While Indigenous women have always been central to environmental rights movements throughout South America, they often pay a price for putting their bodies on the line for their land and communities. Violence against Indigenous environmental and human rights defenders is rampant, and women who resist state-approved corporate conquests risk rape, disappearances, and murder. 
For Gualinga, being a young Indigenous woman in this fight with an international following is both a hazard and an honor. In March, she and her sister Nina, a fellow land rights activist, made history when they became the first Indigenous women on the cover of Revista Hogar, a popular lifestyle magazine in Ecuador. Together, the two used the opportunity to share the stories and struggles of women in the Amazon who fight every day for the autonomy of their territories, their bodies, and their lands. The cover story caused excitement back home, especially among Gualinga’s younger cousins. “I hope that these achievements are just the beginning. I want to see many more Indigenous women, and our stories, reflected in the various media," she says. 

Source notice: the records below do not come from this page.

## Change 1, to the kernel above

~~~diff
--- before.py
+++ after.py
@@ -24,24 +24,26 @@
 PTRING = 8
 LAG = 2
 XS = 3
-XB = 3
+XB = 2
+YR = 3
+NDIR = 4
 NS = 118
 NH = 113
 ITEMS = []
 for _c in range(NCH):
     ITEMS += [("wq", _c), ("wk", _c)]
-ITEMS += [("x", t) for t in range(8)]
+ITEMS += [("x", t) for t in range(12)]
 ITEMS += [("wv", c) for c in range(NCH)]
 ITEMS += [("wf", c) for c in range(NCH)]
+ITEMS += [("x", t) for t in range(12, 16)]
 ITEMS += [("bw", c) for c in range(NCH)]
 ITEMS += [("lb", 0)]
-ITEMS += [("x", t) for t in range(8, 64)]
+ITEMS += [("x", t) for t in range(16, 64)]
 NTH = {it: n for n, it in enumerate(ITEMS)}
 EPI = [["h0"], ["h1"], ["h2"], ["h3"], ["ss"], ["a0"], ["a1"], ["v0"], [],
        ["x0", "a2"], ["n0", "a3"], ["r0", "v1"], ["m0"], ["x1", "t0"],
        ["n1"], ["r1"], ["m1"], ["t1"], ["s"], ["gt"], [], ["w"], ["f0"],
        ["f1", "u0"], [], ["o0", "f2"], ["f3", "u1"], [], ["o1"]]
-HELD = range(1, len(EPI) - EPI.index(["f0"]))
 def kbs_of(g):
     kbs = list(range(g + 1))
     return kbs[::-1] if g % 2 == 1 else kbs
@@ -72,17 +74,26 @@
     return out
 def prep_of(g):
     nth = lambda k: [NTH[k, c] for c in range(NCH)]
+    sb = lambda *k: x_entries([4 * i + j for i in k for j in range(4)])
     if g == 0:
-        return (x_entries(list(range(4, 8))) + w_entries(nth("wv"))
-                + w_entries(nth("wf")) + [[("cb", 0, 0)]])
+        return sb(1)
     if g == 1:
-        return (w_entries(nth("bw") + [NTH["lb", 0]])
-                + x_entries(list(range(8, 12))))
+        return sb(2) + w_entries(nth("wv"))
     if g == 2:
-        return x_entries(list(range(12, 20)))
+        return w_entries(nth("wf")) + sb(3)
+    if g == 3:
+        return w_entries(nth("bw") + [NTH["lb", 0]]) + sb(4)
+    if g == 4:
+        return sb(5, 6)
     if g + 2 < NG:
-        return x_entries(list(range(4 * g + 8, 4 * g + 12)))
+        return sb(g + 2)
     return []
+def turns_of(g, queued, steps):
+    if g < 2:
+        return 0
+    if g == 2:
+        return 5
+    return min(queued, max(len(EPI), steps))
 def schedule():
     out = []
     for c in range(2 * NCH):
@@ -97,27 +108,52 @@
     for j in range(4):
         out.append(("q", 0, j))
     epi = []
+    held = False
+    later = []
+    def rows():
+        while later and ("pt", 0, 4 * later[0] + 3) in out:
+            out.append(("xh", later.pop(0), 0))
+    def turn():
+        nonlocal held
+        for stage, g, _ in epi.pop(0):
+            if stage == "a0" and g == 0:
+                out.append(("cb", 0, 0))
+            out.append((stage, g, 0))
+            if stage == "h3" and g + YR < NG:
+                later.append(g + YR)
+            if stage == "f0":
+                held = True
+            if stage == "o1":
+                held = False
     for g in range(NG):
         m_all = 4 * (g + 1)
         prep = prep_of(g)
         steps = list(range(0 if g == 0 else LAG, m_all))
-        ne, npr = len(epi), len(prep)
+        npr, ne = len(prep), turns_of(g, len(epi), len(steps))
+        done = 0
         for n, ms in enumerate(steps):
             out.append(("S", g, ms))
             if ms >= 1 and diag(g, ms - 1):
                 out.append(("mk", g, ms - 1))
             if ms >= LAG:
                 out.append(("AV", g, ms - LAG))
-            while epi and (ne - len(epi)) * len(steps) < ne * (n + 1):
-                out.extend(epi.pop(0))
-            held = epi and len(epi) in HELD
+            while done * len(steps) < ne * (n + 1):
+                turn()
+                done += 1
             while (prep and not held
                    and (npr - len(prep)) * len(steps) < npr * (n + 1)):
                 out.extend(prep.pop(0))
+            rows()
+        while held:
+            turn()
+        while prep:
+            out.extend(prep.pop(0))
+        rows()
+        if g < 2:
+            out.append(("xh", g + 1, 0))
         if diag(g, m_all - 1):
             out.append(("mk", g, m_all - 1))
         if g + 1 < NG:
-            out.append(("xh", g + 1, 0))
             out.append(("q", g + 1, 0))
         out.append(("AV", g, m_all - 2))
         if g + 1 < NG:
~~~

Gualinga, who is currently in Sarayaku spending time with her family while enjoying the crystal-clear rivers of the rainforest, says that her homeland is known as "The Midday Town.” There are legends in the territory that its inhabitants are the descendants of jaguars and that the Sarayaku people will stand strong and, like the sun at midday, prevail for generations. This, in many ways, is the message she shares with the world, whether on social media, international stages, or within her own community: future generations of Indigenous girls and women of the Amazon rainforest can and will continue to preserve the land, the people, and the beauty of their ancestral culture.